A more recent retrospective case-note study (n=126), however, indicated that patients benefited from ECT on global cognition (as measured by the Mini Mental State Examination) but experienced transient cognitive decline within the first 3 months, as indicated in the spatial recognition memory subtest of the Cambridge Neuropsychological Test Automated Battery.48 Possible explanations of the conflicting results reported regarding the presence or absence of prolonged cognitive change following ECT will be discussed in detail in a subsequent section.

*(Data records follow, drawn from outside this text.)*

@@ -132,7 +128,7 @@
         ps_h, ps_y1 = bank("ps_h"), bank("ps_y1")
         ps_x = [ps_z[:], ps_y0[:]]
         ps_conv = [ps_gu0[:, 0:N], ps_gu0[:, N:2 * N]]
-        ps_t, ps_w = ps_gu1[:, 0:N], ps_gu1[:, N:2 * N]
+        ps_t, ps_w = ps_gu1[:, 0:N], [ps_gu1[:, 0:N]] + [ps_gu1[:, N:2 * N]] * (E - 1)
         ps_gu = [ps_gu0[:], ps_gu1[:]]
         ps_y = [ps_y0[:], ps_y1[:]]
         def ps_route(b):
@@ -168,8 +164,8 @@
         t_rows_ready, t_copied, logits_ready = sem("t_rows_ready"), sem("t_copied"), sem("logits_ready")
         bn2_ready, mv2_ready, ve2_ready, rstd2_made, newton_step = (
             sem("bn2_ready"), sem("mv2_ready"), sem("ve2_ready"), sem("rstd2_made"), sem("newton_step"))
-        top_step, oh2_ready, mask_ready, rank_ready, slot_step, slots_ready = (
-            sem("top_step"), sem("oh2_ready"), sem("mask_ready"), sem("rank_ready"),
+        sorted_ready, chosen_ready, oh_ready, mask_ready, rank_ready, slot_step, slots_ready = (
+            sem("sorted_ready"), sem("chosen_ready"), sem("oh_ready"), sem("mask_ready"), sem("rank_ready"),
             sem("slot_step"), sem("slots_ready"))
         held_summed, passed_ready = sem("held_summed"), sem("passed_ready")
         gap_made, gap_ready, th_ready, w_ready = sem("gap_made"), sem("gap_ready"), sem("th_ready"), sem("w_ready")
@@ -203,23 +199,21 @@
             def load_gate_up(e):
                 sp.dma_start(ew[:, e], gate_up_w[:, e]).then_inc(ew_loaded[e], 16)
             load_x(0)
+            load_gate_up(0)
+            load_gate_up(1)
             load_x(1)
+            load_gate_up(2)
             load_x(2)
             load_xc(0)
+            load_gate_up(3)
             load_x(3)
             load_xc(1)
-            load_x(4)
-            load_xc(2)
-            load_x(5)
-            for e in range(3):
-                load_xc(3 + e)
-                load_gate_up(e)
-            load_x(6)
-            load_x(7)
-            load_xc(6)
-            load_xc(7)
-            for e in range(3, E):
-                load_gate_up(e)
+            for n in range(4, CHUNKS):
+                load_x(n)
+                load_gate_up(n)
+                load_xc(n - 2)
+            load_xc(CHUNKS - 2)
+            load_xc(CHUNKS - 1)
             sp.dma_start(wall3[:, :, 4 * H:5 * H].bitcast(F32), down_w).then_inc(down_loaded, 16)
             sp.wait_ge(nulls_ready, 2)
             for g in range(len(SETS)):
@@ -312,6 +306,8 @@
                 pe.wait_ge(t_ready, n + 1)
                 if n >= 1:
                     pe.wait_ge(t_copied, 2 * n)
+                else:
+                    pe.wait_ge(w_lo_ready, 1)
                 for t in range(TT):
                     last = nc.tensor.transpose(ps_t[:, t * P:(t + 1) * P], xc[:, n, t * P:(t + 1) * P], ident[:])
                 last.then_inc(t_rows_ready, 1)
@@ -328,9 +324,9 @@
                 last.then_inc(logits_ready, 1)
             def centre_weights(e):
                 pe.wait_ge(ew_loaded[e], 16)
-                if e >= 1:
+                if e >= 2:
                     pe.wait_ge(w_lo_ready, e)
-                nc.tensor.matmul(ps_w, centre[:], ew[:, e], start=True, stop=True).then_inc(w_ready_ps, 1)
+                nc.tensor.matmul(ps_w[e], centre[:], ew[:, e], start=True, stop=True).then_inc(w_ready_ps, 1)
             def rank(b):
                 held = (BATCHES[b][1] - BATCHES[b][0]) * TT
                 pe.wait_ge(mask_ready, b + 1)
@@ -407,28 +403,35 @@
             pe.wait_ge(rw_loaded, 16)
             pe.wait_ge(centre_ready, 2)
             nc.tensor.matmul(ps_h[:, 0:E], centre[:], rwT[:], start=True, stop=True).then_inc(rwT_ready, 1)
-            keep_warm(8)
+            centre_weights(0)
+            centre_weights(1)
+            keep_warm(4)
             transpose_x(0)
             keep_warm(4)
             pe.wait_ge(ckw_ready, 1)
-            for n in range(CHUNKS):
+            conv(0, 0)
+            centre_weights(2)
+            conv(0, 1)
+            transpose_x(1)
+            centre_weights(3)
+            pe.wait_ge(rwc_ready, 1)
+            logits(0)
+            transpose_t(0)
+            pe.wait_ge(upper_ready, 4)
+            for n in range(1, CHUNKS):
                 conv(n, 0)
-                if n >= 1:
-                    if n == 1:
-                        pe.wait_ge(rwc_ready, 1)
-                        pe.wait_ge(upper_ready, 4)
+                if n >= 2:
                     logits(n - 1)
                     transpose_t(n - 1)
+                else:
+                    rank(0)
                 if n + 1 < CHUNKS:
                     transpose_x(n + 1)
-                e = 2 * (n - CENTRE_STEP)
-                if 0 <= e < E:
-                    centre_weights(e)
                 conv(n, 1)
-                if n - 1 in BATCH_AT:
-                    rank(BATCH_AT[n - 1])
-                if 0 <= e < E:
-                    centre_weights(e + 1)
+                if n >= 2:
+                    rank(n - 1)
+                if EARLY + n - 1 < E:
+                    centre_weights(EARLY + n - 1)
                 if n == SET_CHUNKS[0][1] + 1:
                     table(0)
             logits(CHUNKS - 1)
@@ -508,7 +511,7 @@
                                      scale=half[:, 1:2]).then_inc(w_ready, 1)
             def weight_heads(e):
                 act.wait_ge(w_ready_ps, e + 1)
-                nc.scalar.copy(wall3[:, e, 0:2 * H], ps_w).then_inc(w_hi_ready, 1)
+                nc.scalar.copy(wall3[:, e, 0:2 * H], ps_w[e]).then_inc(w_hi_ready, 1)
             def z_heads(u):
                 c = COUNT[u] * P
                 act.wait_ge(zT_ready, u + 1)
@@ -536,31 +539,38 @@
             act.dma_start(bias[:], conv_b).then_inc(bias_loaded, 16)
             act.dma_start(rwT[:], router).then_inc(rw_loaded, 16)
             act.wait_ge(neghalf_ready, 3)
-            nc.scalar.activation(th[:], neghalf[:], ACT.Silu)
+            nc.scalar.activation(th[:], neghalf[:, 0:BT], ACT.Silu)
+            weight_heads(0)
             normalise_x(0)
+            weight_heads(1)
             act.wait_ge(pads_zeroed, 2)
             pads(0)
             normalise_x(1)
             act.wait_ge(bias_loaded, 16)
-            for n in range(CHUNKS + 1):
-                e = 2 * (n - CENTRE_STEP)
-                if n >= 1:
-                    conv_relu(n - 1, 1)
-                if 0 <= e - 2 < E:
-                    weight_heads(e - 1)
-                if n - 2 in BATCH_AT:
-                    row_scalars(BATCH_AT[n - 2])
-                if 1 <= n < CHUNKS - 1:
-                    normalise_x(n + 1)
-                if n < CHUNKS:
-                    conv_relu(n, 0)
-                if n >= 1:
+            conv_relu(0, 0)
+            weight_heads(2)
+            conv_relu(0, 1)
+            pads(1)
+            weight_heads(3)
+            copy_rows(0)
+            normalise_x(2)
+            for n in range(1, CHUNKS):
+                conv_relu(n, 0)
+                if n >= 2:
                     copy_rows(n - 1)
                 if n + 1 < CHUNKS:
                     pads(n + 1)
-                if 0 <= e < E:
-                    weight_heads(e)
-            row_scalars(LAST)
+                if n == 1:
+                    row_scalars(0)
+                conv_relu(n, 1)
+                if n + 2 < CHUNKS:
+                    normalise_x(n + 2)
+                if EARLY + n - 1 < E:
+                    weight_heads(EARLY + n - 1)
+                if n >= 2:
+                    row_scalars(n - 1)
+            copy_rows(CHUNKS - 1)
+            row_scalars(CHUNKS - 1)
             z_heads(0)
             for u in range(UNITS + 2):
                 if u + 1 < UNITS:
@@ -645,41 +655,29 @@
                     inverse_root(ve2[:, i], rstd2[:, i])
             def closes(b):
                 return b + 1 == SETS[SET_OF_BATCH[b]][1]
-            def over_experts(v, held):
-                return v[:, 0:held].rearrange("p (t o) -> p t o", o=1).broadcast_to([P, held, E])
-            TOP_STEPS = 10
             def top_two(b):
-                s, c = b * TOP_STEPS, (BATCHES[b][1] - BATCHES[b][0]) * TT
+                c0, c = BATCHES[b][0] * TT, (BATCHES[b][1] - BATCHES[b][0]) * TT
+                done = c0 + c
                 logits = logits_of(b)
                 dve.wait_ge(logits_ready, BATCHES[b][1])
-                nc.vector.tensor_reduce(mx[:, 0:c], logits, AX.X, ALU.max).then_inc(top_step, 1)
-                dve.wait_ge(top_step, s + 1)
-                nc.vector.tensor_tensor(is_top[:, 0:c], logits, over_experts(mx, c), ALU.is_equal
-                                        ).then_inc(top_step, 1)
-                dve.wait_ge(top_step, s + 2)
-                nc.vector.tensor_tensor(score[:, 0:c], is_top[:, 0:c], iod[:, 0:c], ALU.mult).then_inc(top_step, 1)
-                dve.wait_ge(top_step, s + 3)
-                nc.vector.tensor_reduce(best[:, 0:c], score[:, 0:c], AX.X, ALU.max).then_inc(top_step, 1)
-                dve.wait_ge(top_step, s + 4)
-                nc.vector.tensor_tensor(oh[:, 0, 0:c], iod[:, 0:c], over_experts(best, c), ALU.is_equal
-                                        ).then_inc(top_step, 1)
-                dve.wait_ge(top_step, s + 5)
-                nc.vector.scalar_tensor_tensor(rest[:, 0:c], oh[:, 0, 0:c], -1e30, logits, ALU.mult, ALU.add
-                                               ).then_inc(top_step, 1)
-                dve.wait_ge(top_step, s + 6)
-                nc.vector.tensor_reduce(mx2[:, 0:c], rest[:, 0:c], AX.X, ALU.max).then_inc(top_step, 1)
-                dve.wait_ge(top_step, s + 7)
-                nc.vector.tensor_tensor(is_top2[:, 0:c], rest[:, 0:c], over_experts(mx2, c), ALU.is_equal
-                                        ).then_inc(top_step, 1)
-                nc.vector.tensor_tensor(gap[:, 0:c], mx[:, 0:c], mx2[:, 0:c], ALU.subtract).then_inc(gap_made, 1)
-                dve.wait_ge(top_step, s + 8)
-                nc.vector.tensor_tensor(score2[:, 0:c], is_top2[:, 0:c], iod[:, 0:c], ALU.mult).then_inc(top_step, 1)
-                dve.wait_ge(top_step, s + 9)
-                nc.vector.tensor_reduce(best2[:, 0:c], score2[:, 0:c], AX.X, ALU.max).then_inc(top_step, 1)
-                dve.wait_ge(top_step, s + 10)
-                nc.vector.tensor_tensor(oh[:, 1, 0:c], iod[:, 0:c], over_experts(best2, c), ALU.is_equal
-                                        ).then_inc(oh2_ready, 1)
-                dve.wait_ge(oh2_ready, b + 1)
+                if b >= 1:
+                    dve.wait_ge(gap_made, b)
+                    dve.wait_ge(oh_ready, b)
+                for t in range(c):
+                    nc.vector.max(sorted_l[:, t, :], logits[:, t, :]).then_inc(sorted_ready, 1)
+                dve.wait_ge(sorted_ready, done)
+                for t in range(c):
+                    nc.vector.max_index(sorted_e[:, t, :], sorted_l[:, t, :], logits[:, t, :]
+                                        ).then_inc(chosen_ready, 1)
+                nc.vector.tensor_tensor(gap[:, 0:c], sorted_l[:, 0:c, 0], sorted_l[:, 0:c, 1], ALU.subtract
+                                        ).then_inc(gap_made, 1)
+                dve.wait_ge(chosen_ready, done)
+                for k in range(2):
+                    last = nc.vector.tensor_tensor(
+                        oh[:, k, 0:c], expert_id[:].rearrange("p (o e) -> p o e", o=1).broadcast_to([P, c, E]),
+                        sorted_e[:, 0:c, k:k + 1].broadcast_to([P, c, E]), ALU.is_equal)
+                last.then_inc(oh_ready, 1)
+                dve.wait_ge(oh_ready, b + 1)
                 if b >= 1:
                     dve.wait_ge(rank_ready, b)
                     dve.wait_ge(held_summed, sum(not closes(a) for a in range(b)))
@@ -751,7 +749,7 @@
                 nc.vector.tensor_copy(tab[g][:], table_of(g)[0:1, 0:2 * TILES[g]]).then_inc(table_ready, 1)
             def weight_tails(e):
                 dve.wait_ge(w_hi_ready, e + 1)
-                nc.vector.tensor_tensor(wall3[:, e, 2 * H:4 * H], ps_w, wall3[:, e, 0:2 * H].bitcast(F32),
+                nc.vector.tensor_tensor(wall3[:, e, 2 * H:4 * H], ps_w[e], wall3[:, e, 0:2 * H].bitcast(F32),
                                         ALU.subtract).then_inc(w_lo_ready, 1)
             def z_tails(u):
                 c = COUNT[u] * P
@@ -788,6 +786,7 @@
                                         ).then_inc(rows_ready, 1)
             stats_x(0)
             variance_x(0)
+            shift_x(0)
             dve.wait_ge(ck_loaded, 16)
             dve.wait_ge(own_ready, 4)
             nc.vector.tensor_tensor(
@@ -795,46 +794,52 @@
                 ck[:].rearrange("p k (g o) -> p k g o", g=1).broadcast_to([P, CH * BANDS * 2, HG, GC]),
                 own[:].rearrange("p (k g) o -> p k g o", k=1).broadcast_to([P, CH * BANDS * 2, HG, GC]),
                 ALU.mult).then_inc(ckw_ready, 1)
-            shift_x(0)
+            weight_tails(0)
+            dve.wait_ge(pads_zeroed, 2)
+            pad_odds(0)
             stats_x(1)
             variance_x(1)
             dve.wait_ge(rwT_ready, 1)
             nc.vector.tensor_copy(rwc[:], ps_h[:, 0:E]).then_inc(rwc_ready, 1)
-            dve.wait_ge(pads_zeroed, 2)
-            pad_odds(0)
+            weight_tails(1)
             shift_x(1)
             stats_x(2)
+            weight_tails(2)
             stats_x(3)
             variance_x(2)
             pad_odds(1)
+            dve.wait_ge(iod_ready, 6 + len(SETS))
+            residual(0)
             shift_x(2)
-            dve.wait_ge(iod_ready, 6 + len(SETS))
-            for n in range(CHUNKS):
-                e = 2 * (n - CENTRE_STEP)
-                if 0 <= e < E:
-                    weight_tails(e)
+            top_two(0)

Depression, the elderly and dementia

Depression, mild cognitive impairment (MCI) and AD are linked, with MCI seen as a potential prodromal stage of AD.49 MCI is a syndrome where cognitive decline is greater than expected for the person's age and educational level but activities of daily living are not significantly impacted.50 Statistically, a portion of the elderly with depression receiving ECT may develop either MCI or AD. Depression occurs in 8–16% of the older community.51, 52 The elderly, defined as either over 60 or 65 years of age, comprise a significant group receiving ECT, and are over-represented compared with younger age groups.14, 53

Depression as a risk factor for AD was seen in a retrospective study.54 Despite the study being based on the recall of subjects, more diagnoses of depression were found in those who developed dementia than in controls, on average some 6 years prior. This is a consistent finding in all subsequent research. Diniz et al.,55 in a systematic review and meta-analysis of 23 studies found late-life depression was associated with an increased risk for various dementia syndromes including vascular dementia and AD.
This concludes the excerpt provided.